- _WHAT YOU NEED TO DO_:
In the listing that follows, how many lines hold the string "tabp"? Answer with the number only.

- _EXERCISE INPUT_:
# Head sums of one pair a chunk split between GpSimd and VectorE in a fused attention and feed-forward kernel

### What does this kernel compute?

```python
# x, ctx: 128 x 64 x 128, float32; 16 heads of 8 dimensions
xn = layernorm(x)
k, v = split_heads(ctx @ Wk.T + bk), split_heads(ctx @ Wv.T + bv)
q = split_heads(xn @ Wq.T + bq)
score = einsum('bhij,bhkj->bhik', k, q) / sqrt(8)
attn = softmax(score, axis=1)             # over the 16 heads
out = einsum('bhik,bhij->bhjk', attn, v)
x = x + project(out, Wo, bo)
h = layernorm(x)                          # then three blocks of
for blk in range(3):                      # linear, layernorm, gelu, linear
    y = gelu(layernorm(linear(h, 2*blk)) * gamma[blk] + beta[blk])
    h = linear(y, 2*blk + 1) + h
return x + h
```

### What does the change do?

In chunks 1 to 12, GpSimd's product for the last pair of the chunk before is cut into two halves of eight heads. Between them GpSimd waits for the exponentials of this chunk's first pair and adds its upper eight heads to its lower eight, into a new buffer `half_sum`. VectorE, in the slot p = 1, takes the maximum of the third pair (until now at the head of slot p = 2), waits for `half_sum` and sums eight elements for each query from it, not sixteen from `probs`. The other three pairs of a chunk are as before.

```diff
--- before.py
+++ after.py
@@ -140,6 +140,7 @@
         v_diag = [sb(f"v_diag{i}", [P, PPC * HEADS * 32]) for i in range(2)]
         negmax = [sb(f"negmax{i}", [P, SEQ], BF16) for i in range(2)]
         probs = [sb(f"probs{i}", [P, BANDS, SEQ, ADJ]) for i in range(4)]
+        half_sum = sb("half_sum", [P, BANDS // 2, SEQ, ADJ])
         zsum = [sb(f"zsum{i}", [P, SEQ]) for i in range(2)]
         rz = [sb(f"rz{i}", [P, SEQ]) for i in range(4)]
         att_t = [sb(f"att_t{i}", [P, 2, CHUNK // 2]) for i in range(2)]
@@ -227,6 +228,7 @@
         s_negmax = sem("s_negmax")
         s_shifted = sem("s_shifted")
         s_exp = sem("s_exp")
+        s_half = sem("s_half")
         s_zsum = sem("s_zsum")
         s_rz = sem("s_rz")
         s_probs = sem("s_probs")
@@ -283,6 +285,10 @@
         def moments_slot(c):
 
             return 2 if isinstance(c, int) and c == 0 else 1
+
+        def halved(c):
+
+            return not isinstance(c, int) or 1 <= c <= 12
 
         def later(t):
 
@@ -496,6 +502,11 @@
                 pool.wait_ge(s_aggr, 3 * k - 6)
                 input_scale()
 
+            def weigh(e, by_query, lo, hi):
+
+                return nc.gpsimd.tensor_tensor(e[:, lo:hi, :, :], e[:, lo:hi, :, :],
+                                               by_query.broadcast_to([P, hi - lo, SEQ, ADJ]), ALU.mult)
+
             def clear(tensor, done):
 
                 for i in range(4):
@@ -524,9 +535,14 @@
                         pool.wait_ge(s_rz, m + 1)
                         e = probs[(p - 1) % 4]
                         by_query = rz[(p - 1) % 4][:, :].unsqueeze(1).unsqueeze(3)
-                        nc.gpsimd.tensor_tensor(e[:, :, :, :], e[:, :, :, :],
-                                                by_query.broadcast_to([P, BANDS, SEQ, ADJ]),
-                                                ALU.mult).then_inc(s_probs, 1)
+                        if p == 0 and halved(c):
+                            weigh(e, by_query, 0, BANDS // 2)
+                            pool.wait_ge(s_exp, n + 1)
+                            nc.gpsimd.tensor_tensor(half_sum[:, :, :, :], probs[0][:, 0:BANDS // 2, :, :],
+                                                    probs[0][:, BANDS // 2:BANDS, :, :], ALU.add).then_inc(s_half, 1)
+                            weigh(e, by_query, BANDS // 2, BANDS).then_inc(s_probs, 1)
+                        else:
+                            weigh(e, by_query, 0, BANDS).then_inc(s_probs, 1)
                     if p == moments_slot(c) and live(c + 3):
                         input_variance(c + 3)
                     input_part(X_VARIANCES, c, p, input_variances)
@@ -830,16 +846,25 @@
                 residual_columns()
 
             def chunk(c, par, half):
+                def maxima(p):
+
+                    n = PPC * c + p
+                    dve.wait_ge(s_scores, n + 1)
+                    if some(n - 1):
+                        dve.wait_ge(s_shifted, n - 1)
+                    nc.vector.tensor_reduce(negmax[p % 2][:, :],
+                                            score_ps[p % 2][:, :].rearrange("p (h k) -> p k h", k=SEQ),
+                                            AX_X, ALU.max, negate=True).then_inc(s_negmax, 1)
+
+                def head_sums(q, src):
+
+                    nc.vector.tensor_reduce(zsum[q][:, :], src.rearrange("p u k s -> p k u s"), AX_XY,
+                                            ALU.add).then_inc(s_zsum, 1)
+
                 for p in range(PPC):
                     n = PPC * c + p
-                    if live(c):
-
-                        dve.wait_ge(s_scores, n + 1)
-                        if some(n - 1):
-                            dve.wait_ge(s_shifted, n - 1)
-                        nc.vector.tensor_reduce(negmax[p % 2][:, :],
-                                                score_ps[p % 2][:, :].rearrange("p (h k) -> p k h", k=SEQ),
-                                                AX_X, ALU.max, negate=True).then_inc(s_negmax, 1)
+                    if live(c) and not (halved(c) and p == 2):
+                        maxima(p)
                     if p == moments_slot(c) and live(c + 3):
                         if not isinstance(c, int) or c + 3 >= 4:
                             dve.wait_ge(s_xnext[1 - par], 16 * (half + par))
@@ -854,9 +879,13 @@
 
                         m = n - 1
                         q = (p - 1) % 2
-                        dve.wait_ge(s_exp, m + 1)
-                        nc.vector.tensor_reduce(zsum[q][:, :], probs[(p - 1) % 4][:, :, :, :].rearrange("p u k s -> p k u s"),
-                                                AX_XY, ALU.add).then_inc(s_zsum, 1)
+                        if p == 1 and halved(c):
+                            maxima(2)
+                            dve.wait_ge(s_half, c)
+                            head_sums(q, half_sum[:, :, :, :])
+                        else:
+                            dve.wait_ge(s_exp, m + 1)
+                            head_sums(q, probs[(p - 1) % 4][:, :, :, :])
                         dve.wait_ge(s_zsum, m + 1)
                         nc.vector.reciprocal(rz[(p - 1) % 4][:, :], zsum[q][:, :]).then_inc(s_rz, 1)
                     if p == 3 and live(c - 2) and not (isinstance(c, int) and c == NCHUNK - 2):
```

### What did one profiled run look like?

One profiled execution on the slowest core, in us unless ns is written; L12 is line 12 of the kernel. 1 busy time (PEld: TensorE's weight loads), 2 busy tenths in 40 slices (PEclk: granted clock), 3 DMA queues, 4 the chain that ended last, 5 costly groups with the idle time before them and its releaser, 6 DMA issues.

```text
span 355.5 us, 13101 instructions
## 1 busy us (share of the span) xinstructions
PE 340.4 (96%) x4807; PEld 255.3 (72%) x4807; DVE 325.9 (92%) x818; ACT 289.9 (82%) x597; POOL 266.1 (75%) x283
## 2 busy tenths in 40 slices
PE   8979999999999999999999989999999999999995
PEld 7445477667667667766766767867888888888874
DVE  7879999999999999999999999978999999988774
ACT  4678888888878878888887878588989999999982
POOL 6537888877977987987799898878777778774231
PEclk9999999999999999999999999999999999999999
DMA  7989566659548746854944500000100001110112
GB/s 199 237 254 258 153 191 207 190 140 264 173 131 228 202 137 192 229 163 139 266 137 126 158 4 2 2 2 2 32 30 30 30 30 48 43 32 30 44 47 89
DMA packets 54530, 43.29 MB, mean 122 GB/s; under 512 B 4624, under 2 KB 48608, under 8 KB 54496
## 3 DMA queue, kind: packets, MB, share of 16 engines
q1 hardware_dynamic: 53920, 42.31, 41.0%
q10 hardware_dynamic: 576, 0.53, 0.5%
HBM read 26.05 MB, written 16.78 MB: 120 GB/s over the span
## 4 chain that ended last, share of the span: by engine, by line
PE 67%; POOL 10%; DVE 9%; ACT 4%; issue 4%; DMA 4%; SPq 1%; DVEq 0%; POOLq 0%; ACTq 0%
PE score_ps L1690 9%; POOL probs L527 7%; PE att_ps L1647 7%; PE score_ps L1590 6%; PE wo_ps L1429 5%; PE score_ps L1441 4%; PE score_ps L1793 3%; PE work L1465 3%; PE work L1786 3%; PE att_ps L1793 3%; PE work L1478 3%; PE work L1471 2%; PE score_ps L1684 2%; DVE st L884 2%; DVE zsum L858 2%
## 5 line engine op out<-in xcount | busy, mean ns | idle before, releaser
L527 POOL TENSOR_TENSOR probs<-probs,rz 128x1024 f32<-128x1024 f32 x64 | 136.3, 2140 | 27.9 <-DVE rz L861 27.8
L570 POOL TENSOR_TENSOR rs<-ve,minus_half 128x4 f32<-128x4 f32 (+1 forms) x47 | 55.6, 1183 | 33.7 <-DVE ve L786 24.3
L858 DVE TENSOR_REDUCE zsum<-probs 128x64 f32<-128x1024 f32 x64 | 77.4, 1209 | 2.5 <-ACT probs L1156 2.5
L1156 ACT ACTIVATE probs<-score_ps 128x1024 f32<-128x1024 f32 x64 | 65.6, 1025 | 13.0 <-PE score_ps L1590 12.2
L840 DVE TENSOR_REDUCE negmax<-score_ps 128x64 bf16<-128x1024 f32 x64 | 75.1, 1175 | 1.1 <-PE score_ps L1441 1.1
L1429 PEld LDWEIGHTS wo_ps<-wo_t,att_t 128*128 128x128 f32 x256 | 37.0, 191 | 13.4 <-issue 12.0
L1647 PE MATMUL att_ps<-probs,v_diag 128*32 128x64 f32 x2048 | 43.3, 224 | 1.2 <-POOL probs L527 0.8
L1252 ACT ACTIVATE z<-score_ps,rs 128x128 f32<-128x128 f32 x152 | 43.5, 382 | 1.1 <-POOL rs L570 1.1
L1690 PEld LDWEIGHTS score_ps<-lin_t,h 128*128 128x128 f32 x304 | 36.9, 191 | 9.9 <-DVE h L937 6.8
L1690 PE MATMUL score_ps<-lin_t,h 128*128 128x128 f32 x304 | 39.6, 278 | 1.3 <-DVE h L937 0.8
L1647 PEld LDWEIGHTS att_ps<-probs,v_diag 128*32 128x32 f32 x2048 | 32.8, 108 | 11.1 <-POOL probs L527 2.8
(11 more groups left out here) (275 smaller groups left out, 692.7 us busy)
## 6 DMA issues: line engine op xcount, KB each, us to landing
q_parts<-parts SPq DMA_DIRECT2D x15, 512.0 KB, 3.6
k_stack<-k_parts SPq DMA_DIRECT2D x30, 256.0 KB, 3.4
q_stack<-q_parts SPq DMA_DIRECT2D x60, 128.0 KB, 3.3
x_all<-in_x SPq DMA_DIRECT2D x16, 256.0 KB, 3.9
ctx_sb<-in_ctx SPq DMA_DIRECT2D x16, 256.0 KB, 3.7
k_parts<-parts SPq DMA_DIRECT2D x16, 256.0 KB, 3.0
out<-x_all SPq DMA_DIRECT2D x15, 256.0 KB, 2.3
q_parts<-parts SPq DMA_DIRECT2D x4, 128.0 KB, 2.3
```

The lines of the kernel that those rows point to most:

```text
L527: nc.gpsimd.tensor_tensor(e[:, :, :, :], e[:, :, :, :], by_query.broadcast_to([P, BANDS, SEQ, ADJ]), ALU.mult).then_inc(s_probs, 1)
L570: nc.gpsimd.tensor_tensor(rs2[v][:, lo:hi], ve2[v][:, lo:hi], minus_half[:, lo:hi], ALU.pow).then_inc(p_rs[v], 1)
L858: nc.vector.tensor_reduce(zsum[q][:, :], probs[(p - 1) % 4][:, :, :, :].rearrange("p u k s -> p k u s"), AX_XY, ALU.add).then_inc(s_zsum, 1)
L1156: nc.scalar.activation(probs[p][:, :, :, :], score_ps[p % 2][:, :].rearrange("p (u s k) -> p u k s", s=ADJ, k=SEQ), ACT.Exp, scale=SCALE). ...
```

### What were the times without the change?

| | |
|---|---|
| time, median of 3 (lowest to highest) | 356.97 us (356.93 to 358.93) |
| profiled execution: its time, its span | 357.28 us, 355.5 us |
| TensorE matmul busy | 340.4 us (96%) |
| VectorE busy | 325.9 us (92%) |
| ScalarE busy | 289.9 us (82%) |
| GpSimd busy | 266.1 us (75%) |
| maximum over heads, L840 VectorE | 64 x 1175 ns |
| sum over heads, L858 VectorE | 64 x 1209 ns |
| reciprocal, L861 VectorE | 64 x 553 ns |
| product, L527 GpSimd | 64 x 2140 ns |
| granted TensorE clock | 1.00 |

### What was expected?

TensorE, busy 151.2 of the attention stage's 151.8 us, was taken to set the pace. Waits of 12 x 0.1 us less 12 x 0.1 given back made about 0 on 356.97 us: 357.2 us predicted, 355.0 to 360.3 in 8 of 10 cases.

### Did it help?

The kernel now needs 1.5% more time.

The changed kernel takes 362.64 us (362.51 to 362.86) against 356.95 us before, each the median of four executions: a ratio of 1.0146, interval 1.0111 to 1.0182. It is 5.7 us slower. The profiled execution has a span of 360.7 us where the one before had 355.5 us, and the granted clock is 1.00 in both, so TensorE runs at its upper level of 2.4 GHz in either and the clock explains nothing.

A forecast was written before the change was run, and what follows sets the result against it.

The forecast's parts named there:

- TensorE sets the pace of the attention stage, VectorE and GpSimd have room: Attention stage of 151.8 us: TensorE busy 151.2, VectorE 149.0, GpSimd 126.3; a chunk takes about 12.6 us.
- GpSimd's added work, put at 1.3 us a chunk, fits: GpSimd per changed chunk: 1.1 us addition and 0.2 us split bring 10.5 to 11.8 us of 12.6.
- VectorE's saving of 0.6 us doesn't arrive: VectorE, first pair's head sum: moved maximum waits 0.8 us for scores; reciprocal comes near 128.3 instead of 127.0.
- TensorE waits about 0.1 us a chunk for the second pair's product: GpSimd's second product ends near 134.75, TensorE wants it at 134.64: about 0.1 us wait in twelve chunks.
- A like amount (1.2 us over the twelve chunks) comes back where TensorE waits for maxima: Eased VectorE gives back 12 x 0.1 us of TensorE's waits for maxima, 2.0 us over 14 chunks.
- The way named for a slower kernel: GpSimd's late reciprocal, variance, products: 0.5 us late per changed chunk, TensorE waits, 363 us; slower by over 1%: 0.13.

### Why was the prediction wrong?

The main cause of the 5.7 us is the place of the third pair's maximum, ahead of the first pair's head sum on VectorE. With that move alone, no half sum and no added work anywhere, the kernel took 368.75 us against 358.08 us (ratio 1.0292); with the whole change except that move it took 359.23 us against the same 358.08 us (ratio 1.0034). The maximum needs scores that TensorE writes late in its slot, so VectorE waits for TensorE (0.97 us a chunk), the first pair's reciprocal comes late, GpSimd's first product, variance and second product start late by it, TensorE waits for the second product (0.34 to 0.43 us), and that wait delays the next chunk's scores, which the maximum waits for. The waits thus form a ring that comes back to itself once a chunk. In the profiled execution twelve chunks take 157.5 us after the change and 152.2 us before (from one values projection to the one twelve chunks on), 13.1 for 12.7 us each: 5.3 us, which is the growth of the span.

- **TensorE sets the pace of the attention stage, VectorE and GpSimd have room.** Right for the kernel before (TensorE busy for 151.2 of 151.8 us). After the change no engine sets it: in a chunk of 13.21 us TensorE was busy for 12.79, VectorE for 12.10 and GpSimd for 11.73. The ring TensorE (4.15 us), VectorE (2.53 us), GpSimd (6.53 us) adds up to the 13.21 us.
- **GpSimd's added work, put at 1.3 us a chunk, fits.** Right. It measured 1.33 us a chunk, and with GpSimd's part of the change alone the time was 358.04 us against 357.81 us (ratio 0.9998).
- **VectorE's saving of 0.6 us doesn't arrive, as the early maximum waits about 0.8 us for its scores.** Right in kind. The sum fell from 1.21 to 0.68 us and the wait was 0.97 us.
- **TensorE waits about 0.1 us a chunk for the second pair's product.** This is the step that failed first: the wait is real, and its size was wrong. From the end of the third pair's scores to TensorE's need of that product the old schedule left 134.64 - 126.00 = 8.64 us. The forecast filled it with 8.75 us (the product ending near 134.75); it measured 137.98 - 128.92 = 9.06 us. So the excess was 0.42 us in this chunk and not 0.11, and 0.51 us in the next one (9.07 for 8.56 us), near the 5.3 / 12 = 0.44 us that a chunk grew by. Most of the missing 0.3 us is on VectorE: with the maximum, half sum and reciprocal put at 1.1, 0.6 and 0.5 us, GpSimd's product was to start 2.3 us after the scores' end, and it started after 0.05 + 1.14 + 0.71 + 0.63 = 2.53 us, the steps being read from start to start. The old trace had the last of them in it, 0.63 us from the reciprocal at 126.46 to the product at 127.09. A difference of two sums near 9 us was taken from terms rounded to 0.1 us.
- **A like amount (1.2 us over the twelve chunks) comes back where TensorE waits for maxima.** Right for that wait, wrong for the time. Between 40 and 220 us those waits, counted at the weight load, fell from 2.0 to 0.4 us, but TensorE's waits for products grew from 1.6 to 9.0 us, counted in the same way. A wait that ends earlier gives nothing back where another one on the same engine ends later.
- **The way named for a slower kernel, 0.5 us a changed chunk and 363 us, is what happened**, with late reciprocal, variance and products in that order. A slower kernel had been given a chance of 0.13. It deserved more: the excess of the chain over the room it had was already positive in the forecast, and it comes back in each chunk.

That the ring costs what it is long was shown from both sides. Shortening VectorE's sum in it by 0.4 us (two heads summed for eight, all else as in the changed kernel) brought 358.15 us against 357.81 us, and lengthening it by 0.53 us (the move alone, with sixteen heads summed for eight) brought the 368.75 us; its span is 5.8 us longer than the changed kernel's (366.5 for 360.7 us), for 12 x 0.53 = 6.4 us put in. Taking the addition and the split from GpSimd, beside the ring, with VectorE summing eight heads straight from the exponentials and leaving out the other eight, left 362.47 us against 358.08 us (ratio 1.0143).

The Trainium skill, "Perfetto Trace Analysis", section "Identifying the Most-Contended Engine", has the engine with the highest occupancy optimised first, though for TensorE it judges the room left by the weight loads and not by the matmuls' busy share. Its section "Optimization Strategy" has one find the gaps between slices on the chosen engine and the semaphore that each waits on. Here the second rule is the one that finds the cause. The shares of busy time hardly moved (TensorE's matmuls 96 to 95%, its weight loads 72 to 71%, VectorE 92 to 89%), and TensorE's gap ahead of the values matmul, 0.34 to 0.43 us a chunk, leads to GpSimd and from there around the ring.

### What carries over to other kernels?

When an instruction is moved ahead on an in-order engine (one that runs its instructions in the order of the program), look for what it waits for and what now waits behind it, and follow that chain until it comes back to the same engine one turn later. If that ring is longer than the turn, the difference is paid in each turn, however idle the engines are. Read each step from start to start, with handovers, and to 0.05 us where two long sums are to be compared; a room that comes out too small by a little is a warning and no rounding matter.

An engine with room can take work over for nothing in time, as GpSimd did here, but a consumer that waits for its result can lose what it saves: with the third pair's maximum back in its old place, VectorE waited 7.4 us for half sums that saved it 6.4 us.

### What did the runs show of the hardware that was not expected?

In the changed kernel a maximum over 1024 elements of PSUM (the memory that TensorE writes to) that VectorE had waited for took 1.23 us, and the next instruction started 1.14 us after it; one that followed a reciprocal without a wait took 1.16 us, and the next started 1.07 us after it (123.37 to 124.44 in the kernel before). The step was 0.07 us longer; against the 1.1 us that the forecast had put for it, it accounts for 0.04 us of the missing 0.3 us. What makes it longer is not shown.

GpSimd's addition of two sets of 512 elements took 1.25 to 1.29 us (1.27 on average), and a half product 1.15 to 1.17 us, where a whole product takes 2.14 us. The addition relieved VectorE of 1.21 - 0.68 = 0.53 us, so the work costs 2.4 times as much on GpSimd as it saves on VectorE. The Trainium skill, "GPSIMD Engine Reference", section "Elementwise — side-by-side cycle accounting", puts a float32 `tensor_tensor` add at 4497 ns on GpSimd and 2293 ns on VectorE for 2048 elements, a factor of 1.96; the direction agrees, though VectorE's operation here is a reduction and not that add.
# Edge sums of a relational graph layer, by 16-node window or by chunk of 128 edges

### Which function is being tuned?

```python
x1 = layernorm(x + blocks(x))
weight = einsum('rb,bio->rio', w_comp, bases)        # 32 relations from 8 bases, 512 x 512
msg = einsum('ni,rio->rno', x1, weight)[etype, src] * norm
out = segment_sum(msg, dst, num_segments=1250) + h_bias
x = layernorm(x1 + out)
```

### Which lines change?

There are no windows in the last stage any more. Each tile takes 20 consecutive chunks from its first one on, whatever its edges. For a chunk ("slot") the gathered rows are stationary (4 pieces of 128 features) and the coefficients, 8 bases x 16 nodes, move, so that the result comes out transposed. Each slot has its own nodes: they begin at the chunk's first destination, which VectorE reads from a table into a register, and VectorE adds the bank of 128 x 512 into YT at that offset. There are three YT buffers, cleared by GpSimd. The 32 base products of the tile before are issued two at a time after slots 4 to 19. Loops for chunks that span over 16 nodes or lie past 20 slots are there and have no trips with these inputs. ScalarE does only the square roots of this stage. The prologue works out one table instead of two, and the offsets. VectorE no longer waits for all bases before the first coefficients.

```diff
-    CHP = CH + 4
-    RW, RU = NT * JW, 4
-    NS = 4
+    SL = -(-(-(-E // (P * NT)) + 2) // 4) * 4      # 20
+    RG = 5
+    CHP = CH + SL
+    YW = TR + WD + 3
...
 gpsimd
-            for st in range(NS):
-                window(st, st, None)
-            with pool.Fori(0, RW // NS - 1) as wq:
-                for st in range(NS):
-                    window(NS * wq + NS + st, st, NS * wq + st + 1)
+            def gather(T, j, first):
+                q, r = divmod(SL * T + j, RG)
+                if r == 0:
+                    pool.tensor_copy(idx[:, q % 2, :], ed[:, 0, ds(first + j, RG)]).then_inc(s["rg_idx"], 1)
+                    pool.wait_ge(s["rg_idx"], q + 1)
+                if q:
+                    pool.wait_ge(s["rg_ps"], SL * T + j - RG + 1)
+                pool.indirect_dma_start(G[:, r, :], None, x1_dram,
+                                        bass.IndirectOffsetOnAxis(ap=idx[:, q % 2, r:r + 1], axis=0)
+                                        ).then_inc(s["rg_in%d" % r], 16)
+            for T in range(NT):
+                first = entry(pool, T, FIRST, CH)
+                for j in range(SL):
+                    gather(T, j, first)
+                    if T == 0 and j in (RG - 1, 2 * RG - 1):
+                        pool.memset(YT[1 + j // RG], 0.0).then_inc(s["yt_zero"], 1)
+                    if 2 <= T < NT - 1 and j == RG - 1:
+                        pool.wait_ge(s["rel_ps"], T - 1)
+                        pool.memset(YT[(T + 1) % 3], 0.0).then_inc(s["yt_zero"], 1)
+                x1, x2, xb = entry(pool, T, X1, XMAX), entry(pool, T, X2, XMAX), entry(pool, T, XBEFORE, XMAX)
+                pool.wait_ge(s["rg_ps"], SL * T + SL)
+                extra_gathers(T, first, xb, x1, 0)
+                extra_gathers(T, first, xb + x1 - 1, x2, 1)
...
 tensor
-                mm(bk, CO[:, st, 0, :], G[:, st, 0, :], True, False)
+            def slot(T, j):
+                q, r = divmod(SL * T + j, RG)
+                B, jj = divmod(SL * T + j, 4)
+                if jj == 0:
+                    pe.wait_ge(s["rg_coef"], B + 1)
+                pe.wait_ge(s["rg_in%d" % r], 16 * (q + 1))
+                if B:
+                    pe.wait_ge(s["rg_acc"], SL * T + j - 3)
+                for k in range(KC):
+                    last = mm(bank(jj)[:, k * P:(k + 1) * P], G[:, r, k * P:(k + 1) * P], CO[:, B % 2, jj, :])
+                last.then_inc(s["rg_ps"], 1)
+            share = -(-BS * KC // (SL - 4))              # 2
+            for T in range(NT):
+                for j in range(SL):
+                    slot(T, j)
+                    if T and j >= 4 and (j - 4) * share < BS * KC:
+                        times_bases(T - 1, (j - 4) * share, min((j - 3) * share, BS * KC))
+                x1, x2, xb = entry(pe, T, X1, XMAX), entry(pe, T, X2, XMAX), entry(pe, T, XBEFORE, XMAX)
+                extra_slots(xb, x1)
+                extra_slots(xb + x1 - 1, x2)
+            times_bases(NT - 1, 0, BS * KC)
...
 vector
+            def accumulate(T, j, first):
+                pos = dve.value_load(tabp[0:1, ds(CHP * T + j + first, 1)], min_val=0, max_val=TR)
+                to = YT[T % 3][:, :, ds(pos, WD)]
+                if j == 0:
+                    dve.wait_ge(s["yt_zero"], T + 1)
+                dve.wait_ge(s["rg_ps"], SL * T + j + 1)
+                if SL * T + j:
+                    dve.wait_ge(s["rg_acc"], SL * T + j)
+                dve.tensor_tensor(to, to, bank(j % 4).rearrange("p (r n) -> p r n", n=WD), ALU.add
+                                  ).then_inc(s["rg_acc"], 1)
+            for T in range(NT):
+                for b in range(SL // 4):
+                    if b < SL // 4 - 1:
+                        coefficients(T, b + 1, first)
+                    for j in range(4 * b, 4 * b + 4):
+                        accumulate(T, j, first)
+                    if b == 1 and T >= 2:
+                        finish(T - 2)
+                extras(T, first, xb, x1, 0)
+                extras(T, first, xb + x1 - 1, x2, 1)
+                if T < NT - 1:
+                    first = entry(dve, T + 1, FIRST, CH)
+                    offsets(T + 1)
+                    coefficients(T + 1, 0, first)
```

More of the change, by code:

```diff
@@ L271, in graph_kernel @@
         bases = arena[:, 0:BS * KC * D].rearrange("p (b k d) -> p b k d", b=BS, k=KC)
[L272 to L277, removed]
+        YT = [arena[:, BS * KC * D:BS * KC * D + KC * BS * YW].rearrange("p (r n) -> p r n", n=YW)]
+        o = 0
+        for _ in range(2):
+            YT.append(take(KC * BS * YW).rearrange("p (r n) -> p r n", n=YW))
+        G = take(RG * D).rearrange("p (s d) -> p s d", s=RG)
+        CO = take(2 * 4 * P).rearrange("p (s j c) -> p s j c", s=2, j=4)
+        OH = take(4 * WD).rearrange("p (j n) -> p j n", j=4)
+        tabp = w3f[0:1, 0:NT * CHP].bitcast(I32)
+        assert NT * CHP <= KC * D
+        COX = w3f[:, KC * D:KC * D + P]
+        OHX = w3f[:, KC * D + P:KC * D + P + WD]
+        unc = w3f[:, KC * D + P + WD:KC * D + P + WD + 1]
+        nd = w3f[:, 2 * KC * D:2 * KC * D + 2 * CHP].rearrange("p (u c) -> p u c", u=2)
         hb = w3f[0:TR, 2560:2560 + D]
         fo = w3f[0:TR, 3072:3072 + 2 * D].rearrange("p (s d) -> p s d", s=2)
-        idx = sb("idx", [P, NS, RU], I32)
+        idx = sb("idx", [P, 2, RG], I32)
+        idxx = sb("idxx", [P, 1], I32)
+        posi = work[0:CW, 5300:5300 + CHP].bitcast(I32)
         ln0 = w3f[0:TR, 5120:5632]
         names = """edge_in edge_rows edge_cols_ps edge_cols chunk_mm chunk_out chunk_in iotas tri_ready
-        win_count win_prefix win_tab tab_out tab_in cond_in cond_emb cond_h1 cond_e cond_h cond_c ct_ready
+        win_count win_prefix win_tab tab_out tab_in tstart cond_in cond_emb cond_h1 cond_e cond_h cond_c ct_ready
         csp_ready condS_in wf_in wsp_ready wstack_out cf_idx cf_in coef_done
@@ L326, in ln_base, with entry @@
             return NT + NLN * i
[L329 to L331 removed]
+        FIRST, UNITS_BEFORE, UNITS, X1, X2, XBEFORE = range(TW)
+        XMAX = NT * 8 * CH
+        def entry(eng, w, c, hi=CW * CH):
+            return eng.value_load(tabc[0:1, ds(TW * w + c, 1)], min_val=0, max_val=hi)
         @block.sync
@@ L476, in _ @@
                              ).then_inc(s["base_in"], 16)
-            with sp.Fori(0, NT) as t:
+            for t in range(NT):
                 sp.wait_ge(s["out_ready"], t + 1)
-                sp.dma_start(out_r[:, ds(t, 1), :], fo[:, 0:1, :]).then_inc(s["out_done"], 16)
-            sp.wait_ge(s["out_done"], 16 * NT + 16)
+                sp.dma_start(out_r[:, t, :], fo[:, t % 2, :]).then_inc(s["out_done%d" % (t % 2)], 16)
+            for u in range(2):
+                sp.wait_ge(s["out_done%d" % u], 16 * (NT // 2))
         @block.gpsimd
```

- _YOUR SOLUTION_:
2